Friday, December 19, 2008

Instant Karmic Enlightenment

I think Ram Dass (in 'Paths of God') has some important things to say concerning Jnana Yoga which are very translatable towards the Neo-advaita way or non-way, and what some call its fast food servicing of enlightenment.

The first thing is a general statement concerning intellectual spiritual practices in the west, that “we are coming out of a kind of sickness here... in the way in which we have overthought” so that “we have been intellectually way ahead of our hearts’ and bodies’ wisdom.”

I think this should serve great warning to any intellectual spiritual practice, and something that has made me stop and... think?

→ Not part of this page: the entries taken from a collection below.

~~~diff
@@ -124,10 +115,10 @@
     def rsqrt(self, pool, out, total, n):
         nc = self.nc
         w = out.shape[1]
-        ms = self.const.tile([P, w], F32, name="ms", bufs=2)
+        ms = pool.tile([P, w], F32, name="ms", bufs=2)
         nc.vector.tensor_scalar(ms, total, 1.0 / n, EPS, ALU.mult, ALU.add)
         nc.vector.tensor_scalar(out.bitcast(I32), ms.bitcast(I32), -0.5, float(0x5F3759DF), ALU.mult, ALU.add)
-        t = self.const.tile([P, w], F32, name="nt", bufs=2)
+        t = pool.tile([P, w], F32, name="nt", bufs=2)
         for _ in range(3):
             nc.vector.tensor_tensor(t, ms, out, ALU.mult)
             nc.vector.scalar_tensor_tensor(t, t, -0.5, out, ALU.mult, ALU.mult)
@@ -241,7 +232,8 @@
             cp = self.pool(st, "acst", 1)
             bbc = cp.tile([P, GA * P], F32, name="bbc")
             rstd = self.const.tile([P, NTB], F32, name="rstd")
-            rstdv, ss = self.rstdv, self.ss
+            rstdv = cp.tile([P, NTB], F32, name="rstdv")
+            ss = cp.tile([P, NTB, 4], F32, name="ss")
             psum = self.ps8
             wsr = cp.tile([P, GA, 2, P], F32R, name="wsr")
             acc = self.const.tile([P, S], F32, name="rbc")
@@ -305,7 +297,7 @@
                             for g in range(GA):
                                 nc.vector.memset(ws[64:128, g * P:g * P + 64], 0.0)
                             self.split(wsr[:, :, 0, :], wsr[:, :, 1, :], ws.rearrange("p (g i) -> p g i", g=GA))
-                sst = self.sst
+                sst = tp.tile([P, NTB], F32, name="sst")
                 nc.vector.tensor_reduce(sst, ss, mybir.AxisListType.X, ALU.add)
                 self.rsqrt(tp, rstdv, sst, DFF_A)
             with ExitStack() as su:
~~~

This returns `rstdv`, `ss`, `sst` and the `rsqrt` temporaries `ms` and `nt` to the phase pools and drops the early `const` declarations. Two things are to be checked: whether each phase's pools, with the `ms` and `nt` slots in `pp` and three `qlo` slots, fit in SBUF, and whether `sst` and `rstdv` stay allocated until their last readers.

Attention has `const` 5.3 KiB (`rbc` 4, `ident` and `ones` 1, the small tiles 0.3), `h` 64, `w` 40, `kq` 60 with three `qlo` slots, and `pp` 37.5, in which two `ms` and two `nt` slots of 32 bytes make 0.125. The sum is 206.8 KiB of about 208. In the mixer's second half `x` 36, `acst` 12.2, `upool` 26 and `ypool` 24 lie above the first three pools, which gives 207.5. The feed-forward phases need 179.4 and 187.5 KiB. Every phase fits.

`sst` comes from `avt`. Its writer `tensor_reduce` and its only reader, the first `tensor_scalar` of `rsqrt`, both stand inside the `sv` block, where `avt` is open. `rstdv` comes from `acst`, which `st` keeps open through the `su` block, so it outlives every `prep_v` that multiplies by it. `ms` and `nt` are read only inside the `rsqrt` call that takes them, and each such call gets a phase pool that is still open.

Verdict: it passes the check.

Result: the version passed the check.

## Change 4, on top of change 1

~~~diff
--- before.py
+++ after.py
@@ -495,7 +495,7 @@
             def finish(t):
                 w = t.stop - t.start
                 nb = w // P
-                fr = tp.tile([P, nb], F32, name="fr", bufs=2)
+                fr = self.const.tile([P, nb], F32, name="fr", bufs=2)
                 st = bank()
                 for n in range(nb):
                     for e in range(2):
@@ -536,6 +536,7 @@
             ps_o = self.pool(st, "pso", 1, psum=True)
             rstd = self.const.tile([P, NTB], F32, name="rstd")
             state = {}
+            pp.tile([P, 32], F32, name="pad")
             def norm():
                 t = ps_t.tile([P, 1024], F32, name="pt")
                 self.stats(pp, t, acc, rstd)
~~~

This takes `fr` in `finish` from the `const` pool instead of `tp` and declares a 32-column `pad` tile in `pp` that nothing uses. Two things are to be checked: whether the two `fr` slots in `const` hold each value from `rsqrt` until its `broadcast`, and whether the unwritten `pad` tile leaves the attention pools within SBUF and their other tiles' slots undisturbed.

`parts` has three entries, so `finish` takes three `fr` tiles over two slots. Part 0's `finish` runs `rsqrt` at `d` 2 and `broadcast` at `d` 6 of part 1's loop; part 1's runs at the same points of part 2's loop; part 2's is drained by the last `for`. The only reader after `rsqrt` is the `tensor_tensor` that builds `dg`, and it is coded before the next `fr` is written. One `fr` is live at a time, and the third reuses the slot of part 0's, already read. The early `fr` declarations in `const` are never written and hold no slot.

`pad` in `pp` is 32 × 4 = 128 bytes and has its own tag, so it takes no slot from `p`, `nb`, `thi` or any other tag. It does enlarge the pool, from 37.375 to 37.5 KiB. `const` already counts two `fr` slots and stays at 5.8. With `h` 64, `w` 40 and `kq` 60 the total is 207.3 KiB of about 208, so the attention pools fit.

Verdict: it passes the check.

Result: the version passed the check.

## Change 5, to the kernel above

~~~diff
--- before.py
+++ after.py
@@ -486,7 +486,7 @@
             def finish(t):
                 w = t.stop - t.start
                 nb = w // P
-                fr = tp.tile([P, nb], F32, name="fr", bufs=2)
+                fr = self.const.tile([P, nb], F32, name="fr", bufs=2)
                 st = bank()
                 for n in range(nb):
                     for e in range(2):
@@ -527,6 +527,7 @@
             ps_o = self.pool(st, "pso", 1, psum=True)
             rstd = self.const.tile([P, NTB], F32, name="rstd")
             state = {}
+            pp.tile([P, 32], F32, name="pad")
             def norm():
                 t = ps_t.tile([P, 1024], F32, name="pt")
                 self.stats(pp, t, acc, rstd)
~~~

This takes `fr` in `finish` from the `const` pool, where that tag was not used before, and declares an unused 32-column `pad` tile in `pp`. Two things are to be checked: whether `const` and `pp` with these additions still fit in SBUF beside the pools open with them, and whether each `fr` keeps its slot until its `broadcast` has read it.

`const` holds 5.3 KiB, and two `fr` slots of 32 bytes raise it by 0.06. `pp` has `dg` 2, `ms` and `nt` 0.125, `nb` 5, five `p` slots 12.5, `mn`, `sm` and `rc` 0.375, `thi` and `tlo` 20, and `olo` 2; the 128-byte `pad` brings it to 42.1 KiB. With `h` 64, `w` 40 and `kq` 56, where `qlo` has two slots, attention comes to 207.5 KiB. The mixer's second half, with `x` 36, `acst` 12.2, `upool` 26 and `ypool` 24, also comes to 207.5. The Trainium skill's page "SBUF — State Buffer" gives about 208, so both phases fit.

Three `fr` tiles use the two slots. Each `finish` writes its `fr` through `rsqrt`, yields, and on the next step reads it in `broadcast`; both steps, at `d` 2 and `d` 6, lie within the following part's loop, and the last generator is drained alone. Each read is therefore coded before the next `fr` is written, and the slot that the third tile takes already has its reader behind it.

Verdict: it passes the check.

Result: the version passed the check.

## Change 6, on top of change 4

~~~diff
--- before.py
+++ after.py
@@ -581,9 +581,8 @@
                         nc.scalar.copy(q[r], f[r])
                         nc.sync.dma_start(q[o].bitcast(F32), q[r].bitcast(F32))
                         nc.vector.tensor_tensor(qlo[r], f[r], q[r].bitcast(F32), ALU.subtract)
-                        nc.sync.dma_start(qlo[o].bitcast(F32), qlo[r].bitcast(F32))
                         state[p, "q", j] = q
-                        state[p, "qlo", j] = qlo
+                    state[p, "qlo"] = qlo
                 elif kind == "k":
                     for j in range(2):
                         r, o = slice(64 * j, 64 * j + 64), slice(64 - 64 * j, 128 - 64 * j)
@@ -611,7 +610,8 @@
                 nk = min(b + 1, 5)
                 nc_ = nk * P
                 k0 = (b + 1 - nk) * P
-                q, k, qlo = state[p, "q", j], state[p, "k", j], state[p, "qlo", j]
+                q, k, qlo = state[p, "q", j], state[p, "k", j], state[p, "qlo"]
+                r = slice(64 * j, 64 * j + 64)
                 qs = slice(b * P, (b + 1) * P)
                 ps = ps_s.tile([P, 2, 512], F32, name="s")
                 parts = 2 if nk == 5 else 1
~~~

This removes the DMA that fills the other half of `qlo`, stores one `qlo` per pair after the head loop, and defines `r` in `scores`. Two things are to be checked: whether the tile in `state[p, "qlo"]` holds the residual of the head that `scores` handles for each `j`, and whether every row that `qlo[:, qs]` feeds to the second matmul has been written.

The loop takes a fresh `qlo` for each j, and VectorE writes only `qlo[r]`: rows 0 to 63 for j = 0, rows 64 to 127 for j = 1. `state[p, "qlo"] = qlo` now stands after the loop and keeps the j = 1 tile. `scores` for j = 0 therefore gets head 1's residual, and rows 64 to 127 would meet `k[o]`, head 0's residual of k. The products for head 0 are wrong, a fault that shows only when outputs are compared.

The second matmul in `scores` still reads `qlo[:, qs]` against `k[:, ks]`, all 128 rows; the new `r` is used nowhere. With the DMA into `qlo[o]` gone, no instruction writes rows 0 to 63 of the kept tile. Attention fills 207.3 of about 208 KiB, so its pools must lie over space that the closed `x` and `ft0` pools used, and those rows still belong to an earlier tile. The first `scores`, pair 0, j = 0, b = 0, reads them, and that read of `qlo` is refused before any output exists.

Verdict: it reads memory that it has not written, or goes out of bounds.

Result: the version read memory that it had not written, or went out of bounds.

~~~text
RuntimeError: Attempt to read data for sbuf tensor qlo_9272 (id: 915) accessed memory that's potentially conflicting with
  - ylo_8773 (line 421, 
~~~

The second thing concerns Ramana’s practice of Self-Inquiry. He calls it a “beautiful method—if you can stand it!” Furthermore, he says, it’s a practice “that takes incredible intellectual discipline” and “the fiercest gyan method I know.”

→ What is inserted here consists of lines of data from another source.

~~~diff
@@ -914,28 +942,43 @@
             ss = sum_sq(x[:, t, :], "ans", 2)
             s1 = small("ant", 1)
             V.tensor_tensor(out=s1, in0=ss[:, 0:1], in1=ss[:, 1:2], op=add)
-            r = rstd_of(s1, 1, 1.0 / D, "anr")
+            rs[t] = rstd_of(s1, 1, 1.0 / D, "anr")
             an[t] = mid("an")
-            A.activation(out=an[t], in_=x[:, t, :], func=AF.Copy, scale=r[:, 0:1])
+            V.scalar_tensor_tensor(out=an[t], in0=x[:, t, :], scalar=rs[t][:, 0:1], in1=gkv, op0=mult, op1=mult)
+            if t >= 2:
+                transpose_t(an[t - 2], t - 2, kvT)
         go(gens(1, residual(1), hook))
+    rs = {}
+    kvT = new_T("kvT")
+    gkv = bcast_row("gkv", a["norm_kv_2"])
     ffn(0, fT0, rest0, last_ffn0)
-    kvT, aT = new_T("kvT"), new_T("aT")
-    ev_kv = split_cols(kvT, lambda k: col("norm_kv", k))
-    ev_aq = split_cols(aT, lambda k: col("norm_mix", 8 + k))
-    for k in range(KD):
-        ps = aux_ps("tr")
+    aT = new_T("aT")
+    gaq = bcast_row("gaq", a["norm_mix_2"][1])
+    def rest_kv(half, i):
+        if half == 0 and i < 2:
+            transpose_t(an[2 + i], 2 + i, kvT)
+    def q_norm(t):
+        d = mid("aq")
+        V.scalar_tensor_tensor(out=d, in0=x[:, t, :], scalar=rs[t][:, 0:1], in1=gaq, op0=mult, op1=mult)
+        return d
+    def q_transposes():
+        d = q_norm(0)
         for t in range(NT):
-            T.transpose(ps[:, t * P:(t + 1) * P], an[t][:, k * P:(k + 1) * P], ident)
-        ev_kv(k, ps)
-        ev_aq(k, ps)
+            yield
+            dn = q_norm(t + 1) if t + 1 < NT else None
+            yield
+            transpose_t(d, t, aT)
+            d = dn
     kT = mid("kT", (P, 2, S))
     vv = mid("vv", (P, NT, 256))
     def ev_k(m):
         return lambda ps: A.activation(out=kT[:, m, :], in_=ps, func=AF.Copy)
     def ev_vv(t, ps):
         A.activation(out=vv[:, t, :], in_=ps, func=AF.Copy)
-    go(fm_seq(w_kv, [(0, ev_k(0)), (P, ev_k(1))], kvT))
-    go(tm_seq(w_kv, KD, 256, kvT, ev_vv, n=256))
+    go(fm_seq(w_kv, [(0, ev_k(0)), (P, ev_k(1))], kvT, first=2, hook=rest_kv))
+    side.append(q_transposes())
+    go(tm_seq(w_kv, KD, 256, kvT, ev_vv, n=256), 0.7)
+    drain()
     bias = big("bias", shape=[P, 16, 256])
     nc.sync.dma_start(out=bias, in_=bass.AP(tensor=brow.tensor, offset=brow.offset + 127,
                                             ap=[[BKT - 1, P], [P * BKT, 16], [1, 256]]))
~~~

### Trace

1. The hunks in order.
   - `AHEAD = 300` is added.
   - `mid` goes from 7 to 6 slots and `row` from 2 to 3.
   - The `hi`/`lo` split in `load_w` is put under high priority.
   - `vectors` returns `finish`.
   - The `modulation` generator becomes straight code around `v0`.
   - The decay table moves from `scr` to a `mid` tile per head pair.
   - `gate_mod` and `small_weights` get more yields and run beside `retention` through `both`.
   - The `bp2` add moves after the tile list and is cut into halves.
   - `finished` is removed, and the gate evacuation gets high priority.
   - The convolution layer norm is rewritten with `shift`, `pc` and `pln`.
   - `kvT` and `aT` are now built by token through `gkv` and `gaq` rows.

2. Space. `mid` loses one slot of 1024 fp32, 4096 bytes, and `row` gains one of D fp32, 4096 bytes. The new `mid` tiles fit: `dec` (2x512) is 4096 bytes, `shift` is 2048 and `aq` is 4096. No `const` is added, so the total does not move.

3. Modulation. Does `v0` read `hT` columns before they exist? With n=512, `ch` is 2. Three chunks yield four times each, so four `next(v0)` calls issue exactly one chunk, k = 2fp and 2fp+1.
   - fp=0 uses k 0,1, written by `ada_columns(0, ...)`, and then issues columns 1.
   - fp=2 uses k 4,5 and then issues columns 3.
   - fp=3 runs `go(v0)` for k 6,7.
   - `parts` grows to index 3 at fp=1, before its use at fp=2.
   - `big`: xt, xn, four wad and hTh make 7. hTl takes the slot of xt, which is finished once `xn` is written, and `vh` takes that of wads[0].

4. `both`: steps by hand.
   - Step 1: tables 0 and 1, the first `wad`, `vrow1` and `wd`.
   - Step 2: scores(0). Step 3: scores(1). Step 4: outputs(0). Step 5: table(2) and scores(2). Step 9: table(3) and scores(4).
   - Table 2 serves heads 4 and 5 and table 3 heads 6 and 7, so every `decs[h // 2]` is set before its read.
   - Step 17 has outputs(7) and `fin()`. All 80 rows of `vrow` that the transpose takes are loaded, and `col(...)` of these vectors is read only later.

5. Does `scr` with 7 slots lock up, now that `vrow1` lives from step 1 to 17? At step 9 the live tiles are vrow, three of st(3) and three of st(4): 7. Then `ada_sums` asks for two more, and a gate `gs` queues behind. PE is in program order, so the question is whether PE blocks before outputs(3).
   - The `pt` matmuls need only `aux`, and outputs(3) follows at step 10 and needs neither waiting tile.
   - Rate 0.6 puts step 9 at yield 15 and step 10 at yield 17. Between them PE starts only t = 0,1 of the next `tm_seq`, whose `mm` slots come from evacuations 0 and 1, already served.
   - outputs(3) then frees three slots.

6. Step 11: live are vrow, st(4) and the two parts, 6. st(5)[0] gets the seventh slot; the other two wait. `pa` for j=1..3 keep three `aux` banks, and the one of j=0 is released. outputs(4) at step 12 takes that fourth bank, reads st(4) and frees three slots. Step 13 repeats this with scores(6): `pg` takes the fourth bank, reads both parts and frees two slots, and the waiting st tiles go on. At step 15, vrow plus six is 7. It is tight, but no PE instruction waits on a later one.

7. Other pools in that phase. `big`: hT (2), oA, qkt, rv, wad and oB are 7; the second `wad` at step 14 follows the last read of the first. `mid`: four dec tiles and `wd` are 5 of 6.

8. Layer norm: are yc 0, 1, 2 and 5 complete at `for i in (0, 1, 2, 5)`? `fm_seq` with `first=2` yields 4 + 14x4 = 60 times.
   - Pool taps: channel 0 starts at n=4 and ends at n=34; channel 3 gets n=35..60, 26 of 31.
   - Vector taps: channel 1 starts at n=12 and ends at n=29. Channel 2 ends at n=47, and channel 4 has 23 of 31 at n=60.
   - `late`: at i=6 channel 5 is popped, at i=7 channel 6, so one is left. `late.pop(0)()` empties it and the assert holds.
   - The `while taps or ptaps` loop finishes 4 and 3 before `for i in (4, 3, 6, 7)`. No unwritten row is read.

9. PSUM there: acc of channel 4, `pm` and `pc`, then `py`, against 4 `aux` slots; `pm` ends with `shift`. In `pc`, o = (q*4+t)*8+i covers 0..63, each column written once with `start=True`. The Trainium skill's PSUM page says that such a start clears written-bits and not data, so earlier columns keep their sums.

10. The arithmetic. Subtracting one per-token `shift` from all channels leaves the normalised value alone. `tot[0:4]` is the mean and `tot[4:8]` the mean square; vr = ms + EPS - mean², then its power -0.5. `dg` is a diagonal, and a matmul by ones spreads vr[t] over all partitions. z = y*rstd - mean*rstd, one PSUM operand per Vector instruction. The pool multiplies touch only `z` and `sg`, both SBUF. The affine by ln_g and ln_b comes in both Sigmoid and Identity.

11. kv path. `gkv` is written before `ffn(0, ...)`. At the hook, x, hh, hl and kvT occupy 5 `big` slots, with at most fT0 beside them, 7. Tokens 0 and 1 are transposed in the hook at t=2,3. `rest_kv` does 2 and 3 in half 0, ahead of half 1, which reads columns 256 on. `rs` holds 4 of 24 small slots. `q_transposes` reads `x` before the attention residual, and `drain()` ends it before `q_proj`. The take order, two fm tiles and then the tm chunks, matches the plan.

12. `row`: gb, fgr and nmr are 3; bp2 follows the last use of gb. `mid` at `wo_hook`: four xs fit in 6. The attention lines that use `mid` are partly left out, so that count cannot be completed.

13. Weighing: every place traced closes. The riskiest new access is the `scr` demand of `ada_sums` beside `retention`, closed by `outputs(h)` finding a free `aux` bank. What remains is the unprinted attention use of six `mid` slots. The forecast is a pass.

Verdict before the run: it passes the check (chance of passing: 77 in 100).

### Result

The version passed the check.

Now, I see this as no critique of Self-Inquiry, but possibly a consideration concerning any method involving something like Instant Karmic Enlightenment.

I myself have benefited from both Sailor Bob’s method and Ramana’s practice. There have been times when I’ve known here and now what I am. But I have not yet experienced a carse-like disassociative new world order.

I’ve experienced moments. And I understand on an intellectual level. But this body-mind mechanism still feels separate most of the time, even though I know it isn’t.

So for me, these Ram Dass comments strike exactly to the heart of things.

3 comments:

Anonymous said...

Lovely post. I don't know if this will be helpful, but here it is; I am also a practitioner of Ramana's self-inquiry. I "got" it by way of John Sherman. In my experience the blockage you describe, the feeling of knowing who/what you really are while also sometimes feeling the separate self-sense is not a problem at all. That feeling is simply part of what having a human body means. It's part of how form is playing out. If it becomes a source of second guessing one's true self then that is a fallback into delusion, but I don't think it has to be.

son rivers said...

Travis, thanks for the comment, and the help! Maybe I think it should be some constant sense of unity-bliss. Maybe I should know better than to think though. Thankfully, it's really not a source of second-guessing, although it can lead to forgetfulness. Something like Ouspensky's detour into the tobacco shop. But then I self-remember.

Anonymous said...

Yeah, I think we all have to labor under a lot of garbage about what realization, or enlightenment "should" be. One thing that helps me is the personal adage, "If realization of what is already always ever-present changes anything, that's not it." Ken Wilber put it, "That which can be deviated from is not the Tao."